Is the gradient theorem equivalent to the curl theorem if F is conservative?

[Meow12]

The gradient theorem states: $\displaystyle\int_C \nabla f\cdot d\mathbf{r}=f(\mathbf{r}(b))-f(\mathbf{r}(a))$
where C is a smooth curve parametrized by the vector-valued function $\textbf{r}(t)$ for $a\le t\le b$.

So, if we consider a closed loop beginning and ending at $t=a$,

$\displaystyle\oint_C \nabla f\cdot d\textbf{r}=f(\textbf{r}(a))-f(\textbf{r}(a))=0$ -------- (1)

The curl theorem states: $\displaystyle\oint_C\textbf{F}\cdot d\textbf{l}=\iint_S \text{curl }\textbf{F}\cdot d\textbf{S}$

If $\mathbf{F}$ is conservative, $\text{curl }\textbf{F}=\mathbf{0}$.

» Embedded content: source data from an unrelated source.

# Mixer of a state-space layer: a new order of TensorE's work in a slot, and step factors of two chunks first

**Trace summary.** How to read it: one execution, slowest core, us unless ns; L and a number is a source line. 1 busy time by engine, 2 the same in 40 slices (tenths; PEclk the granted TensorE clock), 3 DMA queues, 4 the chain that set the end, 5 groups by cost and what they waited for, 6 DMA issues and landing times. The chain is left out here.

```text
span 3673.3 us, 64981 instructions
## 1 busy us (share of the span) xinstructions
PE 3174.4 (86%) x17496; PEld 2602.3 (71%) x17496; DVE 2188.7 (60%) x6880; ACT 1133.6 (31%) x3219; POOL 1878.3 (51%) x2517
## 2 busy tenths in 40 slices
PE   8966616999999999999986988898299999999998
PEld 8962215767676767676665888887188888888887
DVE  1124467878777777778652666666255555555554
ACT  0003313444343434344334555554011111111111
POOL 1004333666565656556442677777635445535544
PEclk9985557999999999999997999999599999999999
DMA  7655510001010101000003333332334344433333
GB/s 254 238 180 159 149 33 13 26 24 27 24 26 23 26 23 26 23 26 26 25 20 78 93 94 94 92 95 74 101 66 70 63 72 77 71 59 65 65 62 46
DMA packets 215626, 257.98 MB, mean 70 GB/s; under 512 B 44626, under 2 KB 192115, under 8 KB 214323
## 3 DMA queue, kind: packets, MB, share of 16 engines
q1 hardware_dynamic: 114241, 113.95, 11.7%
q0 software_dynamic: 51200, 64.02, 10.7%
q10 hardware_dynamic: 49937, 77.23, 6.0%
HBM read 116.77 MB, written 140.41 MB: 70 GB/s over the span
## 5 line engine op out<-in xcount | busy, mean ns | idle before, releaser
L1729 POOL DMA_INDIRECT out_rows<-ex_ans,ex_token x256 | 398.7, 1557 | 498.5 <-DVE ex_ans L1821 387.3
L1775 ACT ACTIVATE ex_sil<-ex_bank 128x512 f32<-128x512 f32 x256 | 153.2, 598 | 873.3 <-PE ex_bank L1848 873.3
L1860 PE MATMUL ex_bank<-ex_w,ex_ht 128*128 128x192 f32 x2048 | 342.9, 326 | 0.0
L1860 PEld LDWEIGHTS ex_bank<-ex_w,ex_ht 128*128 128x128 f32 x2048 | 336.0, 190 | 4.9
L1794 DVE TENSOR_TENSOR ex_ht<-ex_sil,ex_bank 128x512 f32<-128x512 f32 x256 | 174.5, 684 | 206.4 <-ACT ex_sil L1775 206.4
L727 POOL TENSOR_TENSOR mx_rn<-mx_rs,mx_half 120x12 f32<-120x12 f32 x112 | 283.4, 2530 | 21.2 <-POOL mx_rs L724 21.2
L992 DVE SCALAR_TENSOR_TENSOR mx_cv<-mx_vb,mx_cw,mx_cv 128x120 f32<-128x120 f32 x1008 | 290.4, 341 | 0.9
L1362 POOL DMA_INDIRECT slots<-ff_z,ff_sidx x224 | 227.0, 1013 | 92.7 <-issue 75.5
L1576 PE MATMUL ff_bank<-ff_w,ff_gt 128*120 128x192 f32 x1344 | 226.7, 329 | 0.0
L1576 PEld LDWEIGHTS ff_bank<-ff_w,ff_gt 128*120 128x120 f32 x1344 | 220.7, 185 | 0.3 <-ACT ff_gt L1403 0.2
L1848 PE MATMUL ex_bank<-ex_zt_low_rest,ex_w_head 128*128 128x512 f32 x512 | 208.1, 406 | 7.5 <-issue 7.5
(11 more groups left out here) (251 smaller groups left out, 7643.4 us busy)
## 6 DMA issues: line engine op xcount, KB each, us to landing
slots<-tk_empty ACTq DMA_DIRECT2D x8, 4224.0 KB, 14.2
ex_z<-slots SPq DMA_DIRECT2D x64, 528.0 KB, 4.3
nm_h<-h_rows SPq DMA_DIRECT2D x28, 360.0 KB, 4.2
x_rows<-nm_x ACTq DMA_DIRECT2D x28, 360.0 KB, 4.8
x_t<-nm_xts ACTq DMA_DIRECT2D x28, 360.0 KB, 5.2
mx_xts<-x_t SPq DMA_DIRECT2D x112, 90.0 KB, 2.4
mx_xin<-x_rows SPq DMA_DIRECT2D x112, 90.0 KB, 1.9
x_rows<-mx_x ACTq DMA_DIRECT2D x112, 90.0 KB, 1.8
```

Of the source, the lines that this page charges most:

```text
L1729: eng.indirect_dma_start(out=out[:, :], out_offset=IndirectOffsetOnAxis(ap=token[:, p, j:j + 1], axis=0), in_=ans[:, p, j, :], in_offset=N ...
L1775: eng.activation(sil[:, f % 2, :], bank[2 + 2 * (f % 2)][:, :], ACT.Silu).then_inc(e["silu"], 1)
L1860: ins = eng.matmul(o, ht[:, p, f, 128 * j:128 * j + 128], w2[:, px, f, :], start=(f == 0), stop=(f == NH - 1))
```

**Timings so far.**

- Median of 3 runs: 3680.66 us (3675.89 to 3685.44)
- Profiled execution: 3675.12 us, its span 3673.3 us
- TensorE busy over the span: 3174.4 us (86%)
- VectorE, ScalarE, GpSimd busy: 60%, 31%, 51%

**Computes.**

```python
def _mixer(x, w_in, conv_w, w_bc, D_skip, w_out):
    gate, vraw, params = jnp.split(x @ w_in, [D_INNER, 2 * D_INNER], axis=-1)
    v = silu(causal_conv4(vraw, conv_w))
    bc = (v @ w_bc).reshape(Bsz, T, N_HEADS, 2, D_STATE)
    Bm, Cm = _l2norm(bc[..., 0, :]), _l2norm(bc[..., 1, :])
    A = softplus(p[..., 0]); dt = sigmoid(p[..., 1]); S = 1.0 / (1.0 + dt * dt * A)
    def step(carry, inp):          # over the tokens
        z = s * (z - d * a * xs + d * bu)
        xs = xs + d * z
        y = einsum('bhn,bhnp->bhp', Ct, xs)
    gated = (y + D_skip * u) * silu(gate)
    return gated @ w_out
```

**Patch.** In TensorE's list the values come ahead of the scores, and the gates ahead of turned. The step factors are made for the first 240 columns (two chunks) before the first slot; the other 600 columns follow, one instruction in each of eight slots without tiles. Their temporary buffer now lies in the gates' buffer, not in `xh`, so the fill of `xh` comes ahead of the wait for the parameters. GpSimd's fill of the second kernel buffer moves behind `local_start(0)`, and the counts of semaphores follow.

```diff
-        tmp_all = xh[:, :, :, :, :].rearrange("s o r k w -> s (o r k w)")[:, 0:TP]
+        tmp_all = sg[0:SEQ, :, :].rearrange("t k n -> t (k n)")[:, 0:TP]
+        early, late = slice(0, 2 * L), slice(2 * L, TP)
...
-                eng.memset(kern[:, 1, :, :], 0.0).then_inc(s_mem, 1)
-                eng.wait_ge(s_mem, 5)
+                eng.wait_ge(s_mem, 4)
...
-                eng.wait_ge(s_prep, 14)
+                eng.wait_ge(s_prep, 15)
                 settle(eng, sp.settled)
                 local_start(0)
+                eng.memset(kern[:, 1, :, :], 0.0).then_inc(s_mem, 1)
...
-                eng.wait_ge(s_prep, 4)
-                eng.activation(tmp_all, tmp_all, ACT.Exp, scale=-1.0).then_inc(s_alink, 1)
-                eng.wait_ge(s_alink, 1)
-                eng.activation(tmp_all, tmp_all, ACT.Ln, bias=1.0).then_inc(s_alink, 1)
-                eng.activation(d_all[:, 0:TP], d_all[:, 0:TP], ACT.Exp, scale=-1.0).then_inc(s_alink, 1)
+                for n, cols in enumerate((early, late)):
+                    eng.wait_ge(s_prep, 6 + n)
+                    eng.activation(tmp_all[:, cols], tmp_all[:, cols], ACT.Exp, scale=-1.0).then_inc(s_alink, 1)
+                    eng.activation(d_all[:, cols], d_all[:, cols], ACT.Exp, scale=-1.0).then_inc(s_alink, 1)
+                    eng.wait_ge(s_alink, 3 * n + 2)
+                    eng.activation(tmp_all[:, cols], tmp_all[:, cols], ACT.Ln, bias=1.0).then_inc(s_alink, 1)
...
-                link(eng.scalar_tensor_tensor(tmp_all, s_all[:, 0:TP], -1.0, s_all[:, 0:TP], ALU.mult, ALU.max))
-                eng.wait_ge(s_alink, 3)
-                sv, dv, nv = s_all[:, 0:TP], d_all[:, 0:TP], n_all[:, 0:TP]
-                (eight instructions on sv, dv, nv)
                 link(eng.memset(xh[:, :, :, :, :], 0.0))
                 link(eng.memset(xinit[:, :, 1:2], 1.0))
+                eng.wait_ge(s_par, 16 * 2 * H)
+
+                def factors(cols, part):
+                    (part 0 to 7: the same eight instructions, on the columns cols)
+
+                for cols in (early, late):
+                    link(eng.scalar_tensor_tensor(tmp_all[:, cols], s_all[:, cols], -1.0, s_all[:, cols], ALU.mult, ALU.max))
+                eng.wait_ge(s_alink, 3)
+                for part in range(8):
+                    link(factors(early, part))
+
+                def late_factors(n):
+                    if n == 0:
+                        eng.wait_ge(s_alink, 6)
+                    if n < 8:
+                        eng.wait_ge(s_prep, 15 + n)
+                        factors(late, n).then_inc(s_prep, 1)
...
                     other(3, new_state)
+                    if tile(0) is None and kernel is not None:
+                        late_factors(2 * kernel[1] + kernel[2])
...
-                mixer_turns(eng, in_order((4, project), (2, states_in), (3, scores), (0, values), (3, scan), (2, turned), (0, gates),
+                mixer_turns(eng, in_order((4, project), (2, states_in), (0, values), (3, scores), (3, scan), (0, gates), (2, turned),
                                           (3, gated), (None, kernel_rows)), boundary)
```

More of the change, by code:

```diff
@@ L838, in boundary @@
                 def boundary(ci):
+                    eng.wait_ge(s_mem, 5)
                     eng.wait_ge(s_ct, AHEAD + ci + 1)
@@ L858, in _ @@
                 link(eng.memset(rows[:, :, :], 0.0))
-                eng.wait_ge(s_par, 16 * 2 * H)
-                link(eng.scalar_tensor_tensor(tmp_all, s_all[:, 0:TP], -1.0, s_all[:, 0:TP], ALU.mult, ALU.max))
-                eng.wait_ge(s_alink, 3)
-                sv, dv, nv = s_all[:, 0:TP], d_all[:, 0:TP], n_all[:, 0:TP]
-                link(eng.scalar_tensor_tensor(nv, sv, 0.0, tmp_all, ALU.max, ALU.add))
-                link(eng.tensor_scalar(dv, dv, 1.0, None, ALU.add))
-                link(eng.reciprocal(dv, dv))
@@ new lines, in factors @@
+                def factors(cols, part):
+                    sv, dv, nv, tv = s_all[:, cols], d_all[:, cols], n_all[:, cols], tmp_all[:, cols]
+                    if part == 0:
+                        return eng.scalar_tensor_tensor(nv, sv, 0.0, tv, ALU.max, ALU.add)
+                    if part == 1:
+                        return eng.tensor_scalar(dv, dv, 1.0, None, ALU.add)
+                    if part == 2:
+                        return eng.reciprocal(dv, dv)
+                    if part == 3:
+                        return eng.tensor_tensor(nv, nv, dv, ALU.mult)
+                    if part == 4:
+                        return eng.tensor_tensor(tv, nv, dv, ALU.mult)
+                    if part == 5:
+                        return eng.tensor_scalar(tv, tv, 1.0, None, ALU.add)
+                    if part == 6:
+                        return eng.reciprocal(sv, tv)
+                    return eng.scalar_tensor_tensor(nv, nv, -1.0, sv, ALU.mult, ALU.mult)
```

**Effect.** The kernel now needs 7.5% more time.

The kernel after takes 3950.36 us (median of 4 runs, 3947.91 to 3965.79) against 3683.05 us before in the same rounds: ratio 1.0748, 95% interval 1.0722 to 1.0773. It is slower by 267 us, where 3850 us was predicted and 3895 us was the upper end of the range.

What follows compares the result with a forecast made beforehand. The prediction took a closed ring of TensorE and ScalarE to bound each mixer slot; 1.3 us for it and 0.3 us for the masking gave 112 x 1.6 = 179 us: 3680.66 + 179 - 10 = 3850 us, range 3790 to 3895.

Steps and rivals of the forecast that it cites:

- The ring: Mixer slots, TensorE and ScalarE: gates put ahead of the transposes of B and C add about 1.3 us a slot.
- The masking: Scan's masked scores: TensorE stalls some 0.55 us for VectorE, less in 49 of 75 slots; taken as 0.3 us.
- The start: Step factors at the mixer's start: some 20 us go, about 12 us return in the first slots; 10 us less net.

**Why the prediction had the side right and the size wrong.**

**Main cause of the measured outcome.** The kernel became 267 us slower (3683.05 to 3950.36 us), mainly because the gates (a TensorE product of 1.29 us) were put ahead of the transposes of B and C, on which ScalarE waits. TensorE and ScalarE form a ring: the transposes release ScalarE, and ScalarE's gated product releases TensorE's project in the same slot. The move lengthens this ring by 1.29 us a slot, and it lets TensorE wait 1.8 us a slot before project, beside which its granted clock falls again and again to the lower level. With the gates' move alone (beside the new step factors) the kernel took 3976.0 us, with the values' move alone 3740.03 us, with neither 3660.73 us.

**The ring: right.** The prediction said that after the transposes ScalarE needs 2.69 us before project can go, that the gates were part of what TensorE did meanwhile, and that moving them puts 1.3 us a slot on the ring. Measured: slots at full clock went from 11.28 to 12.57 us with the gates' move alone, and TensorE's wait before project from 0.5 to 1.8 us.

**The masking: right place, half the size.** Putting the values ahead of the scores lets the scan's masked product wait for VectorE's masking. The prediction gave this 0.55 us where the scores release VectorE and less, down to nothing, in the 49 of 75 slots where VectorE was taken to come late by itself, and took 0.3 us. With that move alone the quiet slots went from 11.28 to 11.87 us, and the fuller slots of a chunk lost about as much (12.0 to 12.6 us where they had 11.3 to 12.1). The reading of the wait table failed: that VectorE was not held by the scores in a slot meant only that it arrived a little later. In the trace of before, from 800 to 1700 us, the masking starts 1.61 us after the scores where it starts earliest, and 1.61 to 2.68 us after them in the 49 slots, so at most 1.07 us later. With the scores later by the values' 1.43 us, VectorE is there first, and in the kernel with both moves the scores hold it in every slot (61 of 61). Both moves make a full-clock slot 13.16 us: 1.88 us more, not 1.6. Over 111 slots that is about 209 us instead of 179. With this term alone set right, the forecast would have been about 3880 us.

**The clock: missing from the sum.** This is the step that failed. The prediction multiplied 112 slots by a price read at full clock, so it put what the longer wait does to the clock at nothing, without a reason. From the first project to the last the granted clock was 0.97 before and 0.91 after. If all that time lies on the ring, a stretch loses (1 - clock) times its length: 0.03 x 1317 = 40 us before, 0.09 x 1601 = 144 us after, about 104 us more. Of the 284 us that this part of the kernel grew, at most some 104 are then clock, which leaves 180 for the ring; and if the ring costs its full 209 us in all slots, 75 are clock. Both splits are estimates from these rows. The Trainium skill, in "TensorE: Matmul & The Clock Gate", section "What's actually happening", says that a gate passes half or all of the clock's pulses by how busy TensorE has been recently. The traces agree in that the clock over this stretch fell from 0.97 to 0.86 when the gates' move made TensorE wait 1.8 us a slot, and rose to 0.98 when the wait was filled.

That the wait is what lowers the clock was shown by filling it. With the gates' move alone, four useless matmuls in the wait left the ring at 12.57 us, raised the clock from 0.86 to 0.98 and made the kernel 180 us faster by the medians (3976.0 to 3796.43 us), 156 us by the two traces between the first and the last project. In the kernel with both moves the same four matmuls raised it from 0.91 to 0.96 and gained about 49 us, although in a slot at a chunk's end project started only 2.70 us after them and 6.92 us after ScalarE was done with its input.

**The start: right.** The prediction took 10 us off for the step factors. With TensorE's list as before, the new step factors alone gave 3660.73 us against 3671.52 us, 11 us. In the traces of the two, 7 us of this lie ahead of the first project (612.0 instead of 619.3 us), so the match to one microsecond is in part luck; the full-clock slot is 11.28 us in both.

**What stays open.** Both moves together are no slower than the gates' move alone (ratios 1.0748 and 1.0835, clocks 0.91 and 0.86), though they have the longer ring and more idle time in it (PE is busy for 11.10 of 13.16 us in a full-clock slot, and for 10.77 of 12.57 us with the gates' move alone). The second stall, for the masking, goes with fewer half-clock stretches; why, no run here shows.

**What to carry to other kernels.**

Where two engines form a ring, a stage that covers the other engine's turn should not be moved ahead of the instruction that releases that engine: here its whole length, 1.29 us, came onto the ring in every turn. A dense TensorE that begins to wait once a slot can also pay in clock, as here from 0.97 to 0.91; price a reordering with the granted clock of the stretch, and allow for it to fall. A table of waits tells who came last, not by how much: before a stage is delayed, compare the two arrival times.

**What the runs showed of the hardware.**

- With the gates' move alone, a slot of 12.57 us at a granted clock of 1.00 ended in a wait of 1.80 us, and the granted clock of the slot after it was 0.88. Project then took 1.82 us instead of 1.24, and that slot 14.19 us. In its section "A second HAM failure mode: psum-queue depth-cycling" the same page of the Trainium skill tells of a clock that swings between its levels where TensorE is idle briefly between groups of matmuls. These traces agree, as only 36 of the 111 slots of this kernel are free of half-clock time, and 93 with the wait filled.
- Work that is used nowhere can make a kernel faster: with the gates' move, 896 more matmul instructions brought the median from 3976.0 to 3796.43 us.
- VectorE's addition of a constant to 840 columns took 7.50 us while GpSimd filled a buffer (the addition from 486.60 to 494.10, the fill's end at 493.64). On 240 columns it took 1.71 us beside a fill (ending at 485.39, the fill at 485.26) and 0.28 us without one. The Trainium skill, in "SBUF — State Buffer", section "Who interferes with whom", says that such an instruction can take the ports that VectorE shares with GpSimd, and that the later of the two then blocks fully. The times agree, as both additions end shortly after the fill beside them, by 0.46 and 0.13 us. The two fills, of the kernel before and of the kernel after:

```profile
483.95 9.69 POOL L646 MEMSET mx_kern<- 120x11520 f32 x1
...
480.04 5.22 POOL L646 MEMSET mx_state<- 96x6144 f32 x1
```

So, the curl theorem implies that $\displaystyle\oint_C\textbf{F}\cdot d\mathbf{l}=\iint_S\mathbf{0}\cdot d\textbf{S}=0$ -------- (2)

Equations (1) and (2) are the same.

 

[blamocur]

Not sure about equivalency of the theorems, but, to me, you've shown that $\nabla f$ is conservative.